Event Recap: Tips for 409A Compliance - Priori

Event Recap: Tips for 409A Compliance

By Sandra Cohen
| Event Recap

In November, Priori attorney Sandra Cohen led a roundtable discussion for in-house counsel on trends in executive compensation agreements. Some of her thoughts on 409A are below:

Plans that are subject to 409A vs. Plans that are exempt from 409A:  

  • Plans are subject to Section 409A of the Internal Revenue Code if the payment is made, or could be made, in a calendar year later than the year in which the awards vest (or in 409A-speak, the year awards become “no longer subject to a substantial risk of forfeiture.”)  Any forfeiture risk due to a non-compete or similar covenant is ignored under 409A – it’s not considered a “substantial” risk of forfeiture.   
  • Plans are exempt from 409A if the payment must always be made in the same calendar year as vesting, or within 2 ½ months after the end of that year. An RSU or PSU Plan could be exempt from 409A (no deferral), depending on the special vesting features of the Plan.  There are other exemptions from 409A, but this is the most common one.

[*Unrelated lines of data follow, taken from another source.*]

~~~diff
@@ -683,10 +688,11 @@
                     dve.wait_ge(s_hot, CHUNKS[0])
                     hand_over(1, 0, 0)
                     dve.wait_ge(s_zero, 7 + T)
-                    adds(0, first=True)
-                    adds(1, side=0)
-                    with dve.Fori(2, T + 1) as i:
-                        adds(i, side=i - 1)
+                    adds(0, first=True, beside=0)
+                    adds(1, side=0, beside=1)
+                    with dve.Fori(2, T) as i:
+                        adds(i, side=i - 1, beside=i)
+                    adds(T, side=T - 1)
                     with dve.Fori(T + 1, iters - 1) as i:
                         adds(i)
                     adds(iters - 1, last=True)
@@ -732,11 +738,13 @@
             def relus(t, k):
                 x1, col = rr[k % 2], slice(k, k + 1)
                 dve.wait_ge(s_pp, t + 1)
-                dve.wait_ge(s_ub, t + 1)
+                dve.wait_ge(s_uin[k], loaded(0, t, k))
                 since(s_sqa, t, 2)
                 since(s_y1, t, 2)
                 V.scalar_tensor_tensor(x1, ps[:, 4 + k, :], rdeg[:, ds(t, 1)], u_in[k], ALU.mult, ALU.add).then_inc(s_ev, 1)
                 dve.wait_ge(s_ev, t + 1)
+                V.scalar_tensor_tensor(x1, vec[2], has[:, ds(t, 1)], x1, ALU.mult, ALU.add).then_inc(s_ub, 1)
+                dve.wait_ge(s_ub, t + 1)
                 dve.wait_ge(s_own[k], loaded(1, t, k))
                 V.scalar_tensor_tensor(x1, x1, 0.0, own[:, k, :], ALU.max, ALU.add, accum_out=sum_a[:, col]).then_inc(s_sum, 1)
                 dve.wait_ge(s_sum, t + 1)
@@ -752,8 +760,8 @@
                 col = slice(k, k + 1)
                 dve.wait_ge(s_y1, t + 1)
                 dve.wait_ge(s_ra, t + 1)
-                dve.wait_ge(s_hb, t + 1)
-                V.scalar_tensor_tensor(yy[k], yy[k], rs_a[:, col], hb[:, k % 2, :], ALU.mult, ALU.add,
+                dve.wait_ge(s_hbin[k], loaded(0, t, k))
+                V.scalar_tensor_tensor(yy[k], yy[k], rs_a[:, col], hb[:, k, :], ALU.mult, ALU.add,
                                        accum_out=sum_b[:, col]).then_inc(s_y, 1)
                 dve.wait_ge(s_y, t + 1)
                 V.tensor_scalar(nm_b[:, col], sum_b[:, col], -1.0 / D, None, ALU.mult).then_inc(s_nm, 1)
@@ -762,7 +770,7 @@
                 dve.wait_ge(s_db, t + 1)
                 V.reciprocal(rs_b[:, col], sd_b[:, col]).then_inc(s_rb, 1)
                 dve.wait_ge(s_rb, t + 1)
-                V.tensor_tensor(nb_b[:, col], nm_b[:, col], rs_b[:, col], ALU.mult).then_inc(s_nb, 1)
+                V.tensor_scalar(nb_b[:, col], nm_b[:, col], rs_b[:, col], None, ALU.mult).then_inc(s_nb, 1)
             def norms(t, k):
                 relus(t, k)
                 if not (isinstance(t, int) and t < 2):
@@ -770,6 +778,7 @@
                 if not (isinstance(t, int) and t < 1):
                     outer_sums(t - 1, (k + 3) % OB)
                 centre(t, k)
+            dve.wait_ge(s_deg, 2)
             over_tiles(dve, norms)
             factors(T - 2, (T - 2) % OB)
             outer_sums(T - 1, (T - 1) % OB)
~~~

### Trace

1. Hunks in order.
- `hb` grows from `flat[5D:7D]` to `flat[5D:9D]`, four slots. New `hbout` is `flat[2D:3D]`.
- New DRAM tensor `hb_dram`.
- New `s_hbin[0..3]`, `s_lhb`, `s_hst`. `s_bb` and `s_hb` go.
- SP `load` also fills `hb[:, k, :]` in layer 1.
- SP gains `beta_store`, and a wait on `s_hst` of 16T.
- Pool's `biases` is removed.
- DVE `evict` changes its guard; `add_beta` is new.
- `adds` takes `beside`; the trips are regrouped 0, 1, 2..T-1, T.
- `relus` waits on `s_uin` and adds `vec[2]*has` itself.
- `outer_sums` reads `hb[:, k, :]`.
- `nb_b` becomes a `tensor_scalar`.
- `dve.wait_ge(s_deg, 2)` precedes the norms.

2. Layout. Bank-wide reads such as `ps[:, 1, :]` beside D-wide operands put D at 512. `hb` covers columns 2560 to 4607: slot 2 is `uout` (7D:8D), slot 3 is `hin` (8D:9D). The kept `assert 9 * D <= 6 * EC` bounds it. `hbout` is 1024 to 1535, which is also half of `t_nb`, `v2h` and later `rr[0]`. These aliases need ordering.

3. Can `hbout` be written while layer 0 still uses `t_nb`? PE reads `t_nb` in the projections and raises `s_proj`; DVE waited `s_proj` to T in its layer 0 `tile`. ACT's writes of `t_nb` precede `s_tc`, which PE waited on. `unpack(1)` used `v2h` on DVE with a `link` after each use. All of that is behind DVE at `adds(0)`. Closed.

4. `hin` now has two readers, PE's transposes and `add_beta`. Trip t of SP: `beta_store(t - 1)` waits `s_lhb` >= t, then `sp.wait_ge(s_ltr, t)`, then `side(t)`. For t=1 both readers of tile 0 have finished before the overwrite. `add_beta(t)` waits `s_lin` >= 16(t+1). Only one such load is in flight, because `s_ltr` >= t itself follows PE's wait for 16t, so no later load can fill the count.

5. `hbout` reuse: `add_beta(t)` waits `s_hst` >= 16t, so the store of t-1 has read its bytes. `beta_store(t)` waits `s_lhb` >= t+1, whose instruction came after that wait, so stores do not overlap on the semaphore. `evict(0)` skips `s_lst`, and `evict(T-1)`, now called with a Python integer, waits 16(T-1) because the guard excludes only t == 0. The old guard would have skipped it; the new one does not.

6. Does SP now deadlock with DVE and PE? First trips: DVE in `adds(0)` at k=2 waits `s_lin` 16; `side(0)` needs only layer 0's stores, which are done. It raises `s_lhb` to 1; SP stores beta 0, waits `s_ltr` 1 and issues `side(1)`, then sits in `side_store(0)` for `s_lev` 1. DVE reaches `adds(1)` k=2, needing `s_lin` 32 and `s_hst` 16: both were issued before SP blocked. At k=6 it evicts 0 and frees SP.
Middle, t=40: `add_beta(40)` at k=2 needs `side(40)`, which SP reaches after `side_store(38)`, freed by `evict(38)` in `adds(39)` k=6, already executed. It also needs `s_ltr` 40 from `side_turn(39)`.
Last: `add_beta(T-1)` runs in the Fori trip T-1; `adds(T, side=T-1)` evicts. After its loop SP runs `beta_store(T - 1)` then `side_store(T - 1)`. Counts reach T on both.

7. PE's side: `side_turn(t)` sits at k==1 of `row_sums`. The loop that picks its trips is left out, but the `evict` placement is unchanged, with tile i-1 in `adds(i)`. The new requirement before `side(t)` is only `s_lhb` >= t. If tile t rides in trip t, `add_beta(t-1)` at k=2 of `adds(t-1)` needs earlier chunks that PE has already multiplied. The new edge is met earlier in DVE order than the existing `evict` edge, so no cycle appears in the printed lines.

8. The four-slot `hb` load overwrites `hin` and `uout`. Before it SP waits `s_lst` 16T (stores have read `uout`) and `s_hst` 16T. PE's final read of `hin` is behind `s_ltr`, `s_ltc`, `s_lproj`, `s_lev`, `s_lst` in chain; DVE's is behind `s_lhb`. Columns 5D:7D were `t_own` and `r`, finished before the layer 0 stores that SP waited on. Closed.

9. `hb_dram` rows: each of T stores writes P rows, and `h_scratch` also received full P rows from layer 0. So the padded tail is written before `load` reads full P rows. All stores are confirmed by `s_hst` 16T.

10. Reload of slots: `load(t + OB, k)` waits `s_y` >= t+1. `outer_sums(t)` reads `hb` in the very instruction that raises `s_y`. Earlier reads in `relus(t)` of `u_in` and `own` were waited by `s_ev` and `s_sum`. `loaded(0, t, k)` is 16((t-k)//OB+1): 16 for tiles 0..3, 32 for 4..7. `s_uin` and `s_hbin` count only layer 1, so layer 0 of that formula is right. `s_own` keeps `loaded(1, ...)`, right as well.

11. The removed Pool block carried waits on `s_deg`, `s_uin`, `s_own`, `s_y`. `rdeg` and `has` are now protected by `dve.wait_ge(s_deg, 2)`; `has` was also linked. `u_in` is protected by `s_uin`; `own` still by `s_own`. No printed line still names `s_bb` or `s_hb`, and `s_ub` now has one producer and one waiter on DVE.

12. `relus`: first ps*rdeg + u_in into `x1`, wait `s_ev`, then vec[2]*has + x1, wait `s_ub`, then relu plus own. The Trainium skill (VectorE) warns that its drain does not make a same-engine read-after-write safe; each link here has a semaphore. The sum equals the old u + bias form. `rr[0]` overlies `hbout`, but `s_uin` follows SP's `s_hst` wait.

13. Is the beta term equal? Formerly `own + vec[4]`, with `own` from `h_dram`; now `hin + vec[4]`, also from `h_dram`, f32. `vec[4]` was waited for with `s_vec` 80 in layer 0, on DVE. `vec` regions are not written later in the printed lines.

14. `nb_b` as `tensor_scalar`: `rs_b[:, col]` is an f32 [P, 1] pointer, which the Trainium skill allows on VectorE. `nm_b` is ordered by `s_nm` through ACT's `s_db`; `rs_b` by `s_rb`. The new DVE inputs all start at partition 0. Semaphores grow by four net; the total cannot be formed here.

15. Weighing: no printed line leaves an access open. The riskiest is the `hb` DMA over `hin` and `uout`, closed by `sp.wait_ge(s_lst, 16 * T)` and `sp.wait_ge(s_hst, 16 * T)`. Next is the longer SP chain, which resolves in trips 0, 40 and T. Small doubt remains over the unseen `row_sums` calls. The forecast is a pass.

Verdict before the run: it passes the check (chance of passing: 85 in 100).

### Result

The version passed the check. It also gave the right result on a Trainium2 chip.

What is the impact of including a retirement privilege?

  • If the Plan terms waive forfeiture for a participant upon retirement (or other event) in such a manner that the participant no longer has to continue to perform significant services until the payment date, this provision causes the affected participant’s award to become subject to 409A, instead of exempt.  
  • This applies to anyone who could become eligible for the privilege under an award, even if the person never actually retires or ceases to perform significant services during the deferral period. 

If a Plan is subject to 409A, what are the compliance rules?  

  • If a plan is subject to 409A, then it must comply with the restrictive tax rules.  In very summary form: the basic tax rule is that there must be a pre-determined, permitted event for payment for all “deferred compensation”.  Payment may only be made on a fixed date or another permitted payment event. No delays or accelerations of payments are allowed, with a few minor exceptions. 
  • “Separation from Service” is a permitted event, but key officers will be subject to a required six-month delay on termination.  
  • Death, Disability, Unforeseen Emergency and Change in Control are also permitted payment events.     

Where payment terms could comply with 409A, what are the negative consequences of being subject to 409A?

  • Reduced flexibility – Plan can no longer pay early or delay payment, or substitute for a different award.
  • Some changes to the Plan text would be necessary: Re-evaluating certain Plan definitions, limiting somewhat the discretion, and most importantly: adding a six-month delay for key officers if there are any payouts upon termination, including without Cause terminations.  The six-month delay is required to be written into the Plan text (this is often a trap for the unwary). You can limit the effect of the necessary Plan language to just U.S. taxpayers, or apply the rules to everyone.
  • Administrative reporting obligations, to report the amount deferred as of Dec 31, each year, on Form W-2.  This is applicable for U.S.-based employees. However, the rules are currently suspended pending new IRS guidance.   It’s reasonable to interpret the rules as not requiring W-2s for U.S. citizens working in Canada or other countries where you don’t currently issue Form W-2.
  • Mistakes are expensive – if the Plan is subject to Section 409A, but fails to comply with the rules, participant would be subject to early income inclusion, a 20% additional tax, plus interest. Furthermore, all similar plans are aggregated for purposes of this penalty, even if the other plans are compliant! 

Final word:  Don't confuse "being subject to Section 409A" with "failing Section 409A."  It's best to be exempt from Section 409A, but if your plan can't be exempt, then it should be good enough to comply with the Section 409A rules to avoid a penalty on the participants.

You may also be interested in...
Like what you’re reading?
Sign up to get updates.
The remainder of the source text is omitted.